*** Input data ***

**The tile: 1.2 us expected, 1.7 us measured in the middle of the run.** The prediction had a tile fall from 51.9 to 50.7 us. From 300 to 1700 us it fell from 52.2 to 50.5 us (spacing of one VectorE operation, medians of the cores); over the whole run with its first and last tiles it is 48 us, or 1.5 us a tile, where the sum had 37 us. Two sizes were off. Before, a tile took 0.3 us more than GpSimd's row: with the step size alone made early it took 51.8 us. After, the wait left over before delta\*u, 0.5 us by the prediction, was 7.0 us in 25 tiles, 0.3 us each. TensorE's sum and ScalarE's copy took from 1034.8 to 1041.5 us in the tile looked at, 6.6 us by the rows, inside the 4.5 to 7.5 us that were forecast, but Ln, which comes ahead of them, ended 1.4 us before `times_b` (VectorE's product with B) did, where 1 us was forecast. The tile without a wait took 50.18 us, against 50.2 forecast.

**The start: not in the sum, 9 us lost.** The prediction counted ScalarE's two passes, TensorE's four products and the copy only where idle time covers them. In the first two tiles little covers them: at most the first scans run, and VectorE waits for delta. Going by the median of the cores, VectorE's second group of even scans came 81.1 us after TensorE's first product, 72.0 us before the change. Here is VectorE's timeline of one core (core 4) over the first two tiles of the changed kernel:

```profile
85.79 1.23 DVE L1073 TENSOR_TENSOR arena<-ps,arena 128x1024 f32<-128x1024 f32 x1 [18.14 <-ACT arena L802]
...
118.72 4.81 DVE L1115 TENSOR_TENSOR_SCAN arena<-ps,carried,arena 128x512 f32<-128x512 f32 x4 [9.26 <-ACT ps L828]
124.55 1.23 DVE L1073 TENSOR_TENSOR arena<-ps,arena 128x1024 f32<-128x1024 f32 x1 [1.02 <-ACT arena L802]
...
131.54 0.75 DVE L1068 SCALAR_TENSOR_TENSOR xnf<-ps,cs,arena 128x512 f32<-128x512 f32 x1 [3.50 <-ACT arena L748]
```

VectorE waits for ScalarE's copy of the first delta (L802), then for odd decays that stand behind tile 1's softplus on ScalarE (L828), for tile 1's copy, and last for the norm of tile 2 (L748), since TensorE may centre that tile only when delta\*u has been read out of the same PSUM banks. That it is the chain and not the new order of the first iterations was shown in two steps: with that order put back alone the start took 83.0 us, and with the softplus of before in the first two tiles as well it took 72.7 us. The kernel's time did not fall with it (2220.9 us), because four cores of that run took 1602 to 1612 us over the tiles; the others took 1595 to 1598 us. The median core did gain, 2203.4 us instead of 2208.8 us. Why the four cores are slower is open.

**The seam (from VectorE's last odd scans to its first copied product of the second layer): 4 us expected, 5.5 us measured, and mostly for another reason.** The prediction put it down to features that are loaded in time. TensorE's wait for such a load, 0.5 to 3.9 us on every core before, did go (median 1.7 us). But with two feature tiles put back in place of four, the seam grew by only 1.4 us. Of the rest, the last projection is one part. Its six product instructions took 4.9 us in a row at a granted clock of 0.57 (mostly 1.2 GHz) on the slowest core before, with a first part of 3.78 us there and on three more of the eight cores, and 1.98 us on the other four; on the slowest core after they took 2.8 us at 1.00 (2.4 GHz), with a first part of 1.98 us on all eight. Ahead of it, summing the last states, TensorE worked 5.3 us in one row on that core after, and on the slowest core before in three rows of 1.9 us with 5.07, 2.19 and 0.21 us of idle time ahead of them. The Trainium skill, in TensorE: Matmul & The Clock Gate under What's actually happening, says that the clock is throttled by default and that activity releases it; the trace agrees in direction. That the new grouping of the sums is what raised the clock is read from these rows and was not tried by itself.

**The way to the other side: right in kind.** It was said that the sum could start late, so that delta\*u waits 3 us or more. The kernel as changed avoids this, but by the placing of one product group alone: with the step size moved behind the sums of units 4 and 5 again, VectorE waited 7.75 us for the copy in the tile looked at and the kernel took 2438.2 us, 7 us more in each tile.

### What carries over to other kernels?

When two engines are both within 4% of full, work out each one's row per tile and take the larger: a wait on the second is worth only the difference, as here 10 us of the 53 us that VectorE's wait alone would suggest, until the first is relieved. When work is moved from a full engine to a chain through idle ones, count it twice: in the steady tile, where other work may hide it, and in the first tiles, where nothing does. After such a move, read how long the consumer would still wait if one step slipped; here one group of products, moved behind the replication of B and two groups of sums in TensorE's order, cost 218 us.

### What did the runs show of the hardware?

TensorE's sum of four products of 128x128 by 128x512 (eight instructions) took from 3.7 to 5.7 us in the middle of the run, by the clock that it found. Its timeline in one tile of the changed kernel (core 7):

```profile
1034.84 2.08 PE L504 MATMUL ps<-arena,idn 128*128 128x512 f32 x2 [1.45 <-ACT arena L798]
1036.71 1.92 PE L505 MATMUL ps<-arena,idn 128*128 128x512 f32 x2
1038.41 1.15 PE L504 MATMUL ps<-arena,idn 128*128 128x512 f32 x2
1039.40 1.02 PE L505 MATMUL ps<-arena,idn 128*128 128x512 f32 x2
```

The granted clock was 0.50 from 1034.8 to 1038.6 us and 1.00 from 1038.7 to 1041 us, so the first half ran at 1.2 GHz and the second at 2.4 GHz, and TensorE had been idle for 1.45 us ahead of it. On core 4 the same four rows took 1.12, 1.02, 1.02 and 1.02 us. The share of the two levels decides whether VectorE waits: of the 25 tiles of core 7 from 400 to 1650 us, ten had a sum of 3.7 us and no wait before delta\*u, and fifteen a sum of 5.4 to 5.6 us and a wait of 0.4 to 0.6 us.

*** End of Input data ***

◆ Prompt
Every entry must be quoted exactly as it appears above.

◆ Answer to this problem
**The tile: 1.2 us expected, 1.7 us measured in the middle of the run.** The prediction had a tile fall from 51.9 to 50.7 us. From 300 to 1700 us it fell from 52.2 to 50.5 us (spacing of one VectorE operation, medians of the cores); over the whole run with its first and last tiles it is 48 us, or 1.5 us a tile, where the sum had 37 us. Two sizes were off. Before, a tile took 0.3 us more than GpSimd's row: with the step size alone made early it took 51.8 us. After, the wait left over before delta\*u, 0.5 us by the prediction, was 7.0 us in 25 tiles, 0.3 us each. TensorE's sum and ScalarE's copy took from 1034.8 to 1041.5 us in the tile looked at, 6.6 us by the rows, inside the 4.5 to 7.5 us that were forecast, but Ln, which comes ahead of them, ended 1.4 us before `times_b` (VectorE's product with B) did, where 1 us was forecast. The tile without a wait took 50.18 us, against 50.2 forecast.

**The start: not in the sum, 9 us lost.** The prediction counted ScalarE's two passes, TensorE's four products and the copy only where idle time covers them. In the first two tiles little covers them: at most the first scans run, and VectorE waits for delta. Going by the median of the cores, VectorE's second group of even scans came 81.1 us after TensorE's first product, 72.0 us before the change. Here is VectorE's timeline of one core (core 4) over the first two tiles of the changed kernel:

```profile
85.79 1.23 DVE L1073 TENSOR_TENSOR arena<-ps,arena 128x1024 f32<-128x1024 f32 x1 [18.14 <-ACT arena L802]
...
118.72 4.81 DVE L1115 TENSOR_TENSOR_SCAN arena<-ps,carried,arena 128x512 f32<-128x512 f32 x4 [9.26 <-ACT ps L828]
124.55 1.23 DVE L1073 TENSOR_TENSOR arena<-ps,arena 128x1024 f32<-128x1024 f32 x1 [1.02 <-ACT arena L802]
...
131.54 0.75 DVE L1068 SCALAR_TENSOR_TENSOR xnf<-ps,cs,arena 128x512 f32<-128x512 f32 x1 [3.50 <-ACT arena L748]
```

VectorE waits for ScalarE's copy of the first delta (L802), then for odd decays that stand behind tile 1's softplus on ScalarE (L828), for tile 1's copy, and last for the norm of tile 2 (L748), since TensorE may centre that tile only when delta\*u has been read out of the same PSUM banks. That it is the chain and not the new order of the first iterations was shown in two steps: with that order put back alone the start took 83.0 us, and with the softplus of before in the first two tiles as well it took 72.7 us. The kernel's time did not fall with it (2220.9 us), because four cores of that run took 1602 to 1612 us over the tiles; the others took 1595 to 1598 us. The median core did gain, 2203.4 us instead of 2208.8 us. Why the four cores are slower is open.

**The seam (from VectorE's last odd scans to its first copied product of the second layer): 4 us expected, 5.5 us measured, and mostly for another reason.** The prediction put it down to features that are loaded in time. TensorE's wait for such a load, 0.5 to 3.9 us on every core before, did go (median 1.7 us). But with two feature tiles put back in place of four, the seam grew by only 1.4 us. Of the rest, the last projection is one part. Its six product instructions took 4.9 us in a row at a granted clock of 0.57 (mostly 1.2 GHz) on the slowest core before, with a first part of 3.78 us there and on three more of the eight cores, and 1.98 us on the other four; on the slowest core after they took 2.8 us at 1.00 (2.4 GHz), with a first part of 1.98 us on all eight. Ahead of it, summing the last states, TensorE worked 5.3 us in one row on that core after, and on the slowest core before in three rows of 1.9 us with 5.07, 2.19 and 0.21 us of idle time ahead of them. The Trainium skill, in TensorE: Matmul & The Clock Gate under What's actually happening, says that the clock is throttled by default and that activity releases it; the trace agrees in direction. That the new grouping of the sums is what raised the clock is read from these rows and was not tried by itself.

**The way to the other side: right in kind.** It was said that the sum could start late, so that delta\*u waits 3 us or more. The kernel as changed avoids this, but by the placing of one product group alone: with the step size moved behind the sums of units 4 and 5 again, VectorE waited 7.75 us for the copy in the tile looked at and the kernel took 2438.2 us, 7 us more in each tile.

### What carries over to other kernels?

When two engines are both within 4% of full, work out each one's row per tile and take the larger: a wait on the second is worth only the difference, as here 10 us of the 53 us that VectorE's wait alone would suggest, until the first is relieved. When work is moved from a full engine to a chain through idle ones, count it twice: in the steady tile, where other work may hide it, and in the first tiles, where nothing does. After such a move, read how long the consumer would still wait if one step slipped; here one group of products, moved behind the replication of B and two groups of sums in TensorE's order, cost 218 us.

### What did the runs show of the hardware?

TensorE's sum of four products of 128x128 by 128x512 (eight instructions) took from 3.7 to 5.7 us in the middle of the run, by the clock that it found. Its timeline in one tile of the changed kernel (core 7):

```profile
1034.84 2.08 PE L504 MATMUL ps<-arena,idn 128*128 128x512 f32 x2 [1.45 <-ACT arena L798]
1036.71 1.92 PE L505 MATMUL ps<-arena,idn 128*128 128x512 f32 x2
1038.41 1.15 PE L504 MATMUL ps<-arena,idn 128*128 128x512 f32 x2
1039.40 1.02 PE L505 MATMUL ps<-arena,idn 128*128 128x512 f32 x2
```

The granted clock was 0.50 from 1034.8 to 1038.6 us and 1.00 from 1038.7 to 1041 us, so the first half ran at 1.2 GHz and the second at 2.4 GHz, and TensorE had been idle for 1.45 us ahead of it. On core 4 the same four rows took 1.12, 1.02, 1.02 and 1.02 us. The share of the two levels decides whether VectorE waits: of the 25 tiles of core 7 from 400 to 1650 us, ten had a sum of 3.7 us and no wait before delta\*u, and fifteen a sum of 5.4 to 5.6 us and a wait of 0.4 to 0.6 us.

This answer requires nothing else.